**Records for processing:**

· · · · · · ·

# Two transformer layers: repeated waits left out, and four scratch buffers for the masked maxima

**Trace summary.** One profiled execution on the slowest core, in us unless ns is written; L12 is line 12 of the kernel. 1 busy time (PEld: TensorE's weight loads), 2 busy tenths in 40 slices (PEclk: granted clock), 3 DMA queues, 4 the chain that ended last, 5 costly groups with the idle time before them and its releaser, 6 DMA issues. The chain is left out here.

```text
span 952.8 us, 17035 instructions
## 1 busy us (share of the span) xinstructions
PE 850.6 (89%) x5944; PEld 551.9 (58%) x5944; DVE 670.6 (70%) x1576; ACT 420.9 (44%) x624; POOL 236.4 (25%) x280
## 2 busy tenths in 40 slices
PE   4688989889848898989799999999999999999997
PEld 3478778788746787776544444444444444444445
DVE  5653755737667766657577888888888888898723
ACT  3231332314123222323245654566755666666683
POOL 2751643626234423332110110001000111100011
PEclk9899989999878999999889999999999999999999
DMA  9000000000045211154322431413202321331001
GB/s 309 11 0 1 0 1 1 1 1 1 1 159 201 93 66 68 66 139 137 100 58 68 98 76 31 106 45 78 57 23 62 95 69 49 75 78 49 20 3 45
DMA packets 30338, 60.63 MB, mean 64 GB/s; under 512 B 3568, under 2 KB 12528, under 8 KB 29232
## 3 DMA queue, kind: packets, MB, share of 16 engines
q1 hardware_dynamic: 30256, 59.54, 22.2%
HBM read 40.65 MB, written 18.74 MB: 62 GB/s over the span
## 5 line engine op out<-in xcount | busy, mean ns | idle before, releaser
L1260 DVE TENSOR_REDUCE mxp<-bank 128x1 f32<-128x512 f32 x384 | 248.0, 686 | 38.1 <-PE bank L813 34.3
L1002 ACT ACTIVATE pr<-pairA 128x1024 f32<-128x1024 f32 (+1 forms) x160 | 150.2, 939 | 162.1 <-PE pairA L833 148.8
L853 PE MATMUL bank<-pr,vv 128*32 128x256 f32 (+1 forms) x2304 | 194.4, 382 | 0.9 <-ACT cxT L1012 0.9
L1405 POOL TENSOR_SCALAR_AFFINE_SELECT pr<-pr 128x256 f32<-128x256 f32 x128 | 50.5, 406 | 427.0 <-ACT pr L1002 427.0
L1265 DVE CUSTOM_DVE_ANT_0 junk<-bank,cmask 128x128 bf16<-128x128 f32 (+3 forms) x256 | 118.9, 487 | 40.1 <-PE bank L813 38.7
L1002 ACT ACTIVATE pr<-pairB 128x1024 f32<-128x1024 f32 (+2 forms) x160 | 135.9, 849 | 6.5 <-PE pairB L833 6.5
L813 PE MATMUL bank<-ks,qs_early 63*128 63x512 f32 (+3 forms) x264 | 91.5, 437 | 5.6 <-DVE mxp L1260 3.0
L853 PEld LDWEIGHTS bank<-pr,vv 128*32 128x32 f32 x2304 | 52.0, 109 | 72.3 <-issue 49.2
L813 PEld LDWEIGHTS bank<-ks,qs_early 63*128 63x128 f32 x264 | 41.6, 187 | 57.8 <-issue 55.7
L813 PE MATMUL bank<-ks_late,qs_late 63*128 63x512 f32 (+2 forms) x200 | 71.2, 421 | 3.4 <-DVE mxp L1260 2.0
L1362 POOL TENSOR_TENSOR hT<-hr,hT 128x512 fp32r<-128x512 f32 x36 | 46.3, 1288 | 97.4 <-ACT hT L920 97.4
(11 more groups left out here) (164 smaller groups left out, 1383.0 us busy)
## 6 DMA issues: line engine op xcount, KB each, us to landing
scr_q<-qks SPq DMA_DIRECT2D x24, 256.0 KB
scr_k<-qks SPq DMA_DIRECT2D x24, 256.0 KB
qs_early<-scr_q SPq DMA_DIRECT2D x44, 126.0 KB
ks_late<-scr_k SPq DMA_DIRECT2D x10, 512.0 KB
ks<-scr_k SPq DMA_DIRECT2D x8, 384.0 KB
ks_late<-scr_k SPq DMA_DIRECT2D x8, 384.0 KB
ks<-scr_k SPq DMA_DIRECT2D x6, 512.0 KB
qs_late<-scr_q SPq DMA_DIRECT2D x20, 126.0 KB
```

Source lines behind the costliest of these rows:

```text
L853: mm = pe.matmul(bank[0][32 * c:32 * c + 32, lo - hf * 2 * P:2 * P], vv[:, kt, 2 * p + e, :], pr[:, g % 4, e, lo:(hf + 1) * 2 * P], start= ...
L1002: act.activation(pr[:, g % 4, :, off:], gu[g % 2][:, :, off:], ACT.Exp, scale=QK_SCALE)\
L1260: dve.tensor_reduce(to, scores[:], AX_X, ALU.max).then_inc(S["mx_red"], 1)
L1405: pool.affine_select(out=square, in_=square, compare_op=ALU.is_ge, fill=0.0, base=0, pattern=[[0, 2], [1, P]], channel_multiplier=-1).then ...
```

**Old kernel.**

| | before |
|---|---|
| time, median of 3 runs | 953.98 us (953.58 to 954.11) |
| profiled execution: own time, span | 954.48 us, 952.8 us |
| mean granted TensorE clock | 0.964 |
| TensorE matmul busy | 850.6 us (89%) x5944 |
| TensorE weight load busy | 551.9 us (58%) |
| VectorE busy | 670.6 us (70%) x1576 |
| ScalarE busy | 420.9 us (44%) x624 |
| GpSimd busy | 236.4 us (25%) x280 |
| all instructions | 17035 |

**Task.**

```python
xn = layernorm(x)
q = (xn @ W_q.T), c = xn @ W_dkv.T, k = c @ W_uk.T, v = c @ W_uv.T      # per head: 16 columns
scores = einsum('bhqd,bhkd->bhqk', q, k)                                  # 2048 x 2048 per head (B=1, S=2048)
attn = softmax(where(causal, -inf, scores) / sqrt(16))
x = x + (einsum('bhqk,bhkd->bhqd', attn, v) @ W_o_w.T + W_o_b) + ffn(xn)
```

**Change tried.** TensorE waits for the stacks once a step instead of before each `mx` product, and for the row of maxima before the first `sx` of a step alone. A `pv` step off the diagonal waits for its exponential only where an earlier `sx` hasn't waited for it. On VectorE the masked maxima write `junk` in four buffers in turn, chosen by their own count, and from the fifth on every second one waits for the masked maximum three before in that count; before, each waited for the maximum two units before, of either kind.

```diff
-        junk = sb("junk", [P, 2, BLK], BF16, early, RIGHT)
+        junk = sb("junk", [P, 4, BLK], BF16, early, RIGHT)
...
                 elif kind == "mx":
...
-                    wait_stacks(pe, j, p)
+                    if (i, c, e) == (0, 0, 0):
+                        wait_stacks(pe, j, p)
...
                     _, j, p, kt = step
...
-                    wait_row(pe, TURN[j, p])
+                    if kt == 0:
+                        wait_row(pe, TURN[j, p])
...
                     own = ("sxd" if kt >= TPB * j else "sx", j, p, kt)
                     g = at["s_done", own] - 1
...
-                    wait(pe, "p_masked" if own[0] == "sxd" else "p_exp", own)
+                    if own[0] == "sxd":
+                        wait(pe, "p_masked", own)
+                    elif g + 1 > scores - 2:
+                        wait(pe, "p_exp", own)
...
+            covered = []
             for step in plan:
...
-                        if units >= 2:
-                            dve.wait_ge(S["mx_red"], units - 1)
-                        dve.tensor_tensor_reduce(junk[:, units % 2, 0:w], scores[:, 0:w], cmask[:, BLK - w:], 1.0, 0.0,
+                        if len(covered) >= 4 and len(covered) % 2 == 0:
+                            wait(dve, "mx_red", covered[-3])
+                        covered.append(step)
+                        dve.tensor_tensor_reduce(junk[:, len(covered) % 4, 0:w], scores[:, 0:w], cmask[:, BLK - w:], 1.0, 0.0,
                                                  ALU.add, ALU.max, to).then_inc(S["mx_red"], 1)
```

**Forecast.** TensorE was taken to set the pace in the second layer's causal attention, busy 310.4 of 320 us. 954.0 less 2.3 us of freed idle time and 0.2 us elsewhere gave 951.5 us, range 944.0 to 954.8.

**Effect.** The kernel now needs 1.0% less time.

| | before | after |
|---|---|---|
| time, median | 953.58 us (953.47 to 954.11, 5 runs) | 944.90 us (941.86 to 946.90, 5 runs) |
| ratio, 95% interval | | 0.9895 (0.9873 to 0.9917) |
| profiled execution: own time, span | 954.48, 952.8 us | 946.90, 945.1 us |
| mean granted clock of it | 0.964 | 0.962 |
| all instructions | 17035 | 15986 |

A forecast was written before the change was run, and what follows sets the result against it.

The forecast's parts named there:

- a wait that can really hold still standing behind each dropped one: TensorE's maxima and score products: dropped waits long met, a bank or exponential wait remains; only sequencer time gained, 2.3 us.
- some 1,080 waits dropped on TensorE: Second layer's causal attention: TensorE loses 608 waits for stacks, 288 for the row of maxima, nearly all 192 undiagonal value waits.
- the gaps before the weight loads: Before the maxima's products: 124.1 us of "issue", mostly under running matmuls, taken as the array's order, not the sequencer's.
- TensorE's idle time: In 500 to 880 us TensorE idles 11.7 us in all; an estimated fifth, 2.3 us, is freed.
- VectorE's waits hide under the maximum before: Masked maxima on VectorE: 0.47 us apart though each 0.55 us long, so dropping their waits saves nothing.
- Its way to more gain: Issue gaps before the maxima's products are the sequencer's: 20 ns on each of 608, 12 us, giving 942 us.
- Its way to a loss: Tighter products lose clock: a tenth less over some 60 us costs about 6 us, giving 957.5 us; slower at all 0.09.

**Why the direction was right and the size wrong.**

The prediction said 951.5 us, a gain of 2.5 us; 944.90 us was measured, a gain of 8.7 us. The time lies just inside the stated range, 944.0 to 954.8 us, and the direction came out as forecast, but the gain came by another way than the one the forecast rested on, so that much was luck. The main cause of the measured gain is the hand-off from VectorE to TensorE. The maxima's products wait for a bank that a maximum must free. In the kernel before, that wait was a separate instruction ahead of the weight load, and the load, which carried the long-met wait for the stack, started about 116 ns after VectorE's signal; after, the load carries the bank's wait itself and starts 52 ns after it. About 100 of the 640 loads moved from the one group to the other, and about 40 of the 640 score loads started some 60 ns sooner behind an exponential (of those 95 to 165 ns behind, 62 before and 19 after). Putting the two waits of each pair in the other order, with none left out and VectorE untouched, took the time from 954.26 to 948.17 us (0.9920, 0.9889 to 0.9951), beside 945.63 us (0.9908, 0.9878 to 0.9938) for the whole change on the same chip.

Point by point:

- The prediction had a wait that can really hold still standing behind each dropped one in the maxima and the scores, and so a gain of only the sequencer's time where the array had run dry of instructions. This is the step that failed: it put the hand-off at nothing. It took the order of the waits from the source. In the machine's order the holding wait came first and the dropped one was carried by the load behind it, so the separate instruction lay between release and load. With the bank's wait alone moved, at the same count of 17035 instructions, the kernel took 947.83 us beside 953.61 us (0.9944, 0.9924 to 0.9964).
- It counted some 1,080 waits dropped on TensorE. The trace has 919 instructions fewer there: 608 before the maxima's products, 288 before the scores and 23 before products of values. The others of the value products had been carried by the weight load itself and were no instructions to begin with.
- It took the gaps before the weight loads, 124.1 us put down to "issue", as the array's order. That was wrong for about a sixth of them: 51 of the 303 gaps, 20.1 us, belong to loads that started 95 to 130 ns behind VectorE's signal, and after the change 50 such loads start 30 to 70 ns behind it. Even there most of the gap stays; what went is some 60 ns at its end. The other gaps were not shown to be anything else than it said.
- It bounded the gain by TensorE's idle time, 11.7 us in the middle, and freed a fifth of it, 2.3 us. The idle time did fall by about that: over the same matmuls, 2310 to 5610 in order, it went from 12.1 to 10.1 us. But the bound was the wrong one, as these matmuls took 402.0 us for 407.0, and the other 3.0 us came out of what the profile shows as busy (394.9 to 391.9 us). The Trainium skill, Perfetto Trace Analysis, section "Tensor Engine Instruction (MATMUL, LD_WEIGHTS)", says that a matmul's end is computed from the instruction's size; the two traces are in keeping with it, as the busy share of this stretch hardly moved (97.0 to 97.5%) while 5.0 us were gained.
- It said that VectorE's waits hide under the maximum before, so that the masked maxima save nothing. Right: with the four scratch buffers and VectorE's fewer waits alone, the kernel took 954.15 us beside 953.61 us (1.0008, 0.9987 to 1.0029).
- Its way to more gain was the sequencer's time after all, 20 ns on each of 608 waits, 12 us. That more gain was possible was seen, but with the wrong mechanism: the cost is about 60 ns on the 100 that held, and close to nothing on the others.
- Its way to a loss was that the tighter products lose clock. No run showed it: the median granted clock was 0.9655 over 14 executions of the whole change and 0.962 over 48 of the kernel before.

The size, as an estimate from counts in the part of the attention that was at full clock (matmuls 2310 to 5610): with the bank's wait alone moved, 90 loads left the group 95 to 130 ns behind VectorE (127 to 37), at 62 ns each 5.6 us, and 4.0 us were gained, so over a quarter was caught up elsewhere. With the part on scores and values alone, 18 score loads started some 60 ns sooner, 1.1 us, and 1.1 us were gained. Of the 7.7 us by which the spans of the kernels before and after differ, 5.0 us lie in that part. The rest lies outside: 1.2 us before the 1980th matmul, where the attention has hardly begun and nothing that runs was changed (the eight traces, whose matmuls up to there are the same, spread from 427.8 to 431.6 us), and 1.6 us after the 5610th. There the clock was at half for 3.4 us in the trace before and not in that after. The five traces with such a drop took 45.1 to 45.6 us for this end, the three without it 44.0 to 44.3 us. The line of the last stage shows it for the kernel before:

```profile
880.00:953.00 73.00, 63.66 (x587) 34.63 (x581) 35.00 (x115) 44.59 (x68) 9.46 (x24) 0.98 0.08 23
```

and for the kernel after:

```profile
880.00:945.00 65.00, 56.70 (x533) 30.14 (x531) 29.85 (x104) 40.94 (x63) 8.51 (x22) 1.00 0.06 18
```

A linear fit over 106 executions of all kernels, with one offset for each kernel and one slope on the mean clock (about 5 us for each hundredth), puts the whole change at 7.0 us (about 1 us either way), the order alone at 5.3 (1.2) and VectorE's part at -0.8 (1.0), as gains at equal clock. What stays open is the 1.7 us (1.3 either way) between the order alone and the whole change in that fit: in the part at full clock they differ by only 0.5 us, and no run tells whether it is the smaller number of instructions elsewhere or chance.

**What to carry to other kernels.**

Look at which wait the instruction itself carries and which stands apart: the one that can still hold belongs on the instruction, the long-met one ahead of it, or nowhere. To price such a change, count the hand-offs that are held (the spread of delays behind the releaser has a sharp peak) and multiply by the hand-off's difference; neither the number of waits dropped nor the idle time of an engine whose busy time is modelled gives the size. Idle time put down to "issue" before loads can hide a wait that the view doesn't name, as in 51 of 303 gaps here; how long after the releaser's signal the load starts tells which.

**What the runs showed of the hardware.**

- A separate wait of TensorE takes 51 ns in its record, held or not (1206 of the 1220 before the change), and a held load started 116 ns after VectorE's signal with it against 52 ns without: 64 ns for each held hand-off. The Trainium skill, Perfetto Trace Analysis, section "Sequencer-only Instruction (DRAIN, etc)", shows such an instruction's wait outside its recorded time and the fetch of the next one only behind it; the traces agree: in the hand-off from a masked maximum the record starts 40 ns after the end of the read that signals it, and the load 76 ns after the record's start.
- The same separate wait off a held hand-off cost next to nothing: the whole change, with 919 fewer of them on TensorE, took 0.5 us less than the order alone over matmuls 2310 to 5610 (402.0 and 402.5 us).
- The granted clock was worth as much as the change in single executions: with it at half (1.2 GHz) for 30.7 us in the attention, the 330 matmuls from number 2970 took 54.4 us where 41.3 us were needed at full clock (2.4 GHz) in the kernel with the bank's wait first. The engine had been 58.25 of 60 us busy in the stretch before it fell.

· · · · · · ·

With "einsum" as the string to find, copy every line of the records that holds it.

**Exercise answer:**
scores = einsum('bhqd,bhkd->bhqk', q, k)                                  # 2048 x 2048 per head (B=1, S=2048)
x = x + (einsum('bhqk,bhkd->bhqd', attn, v) @ W_o_w.T + W_o_b) + ffn(xn)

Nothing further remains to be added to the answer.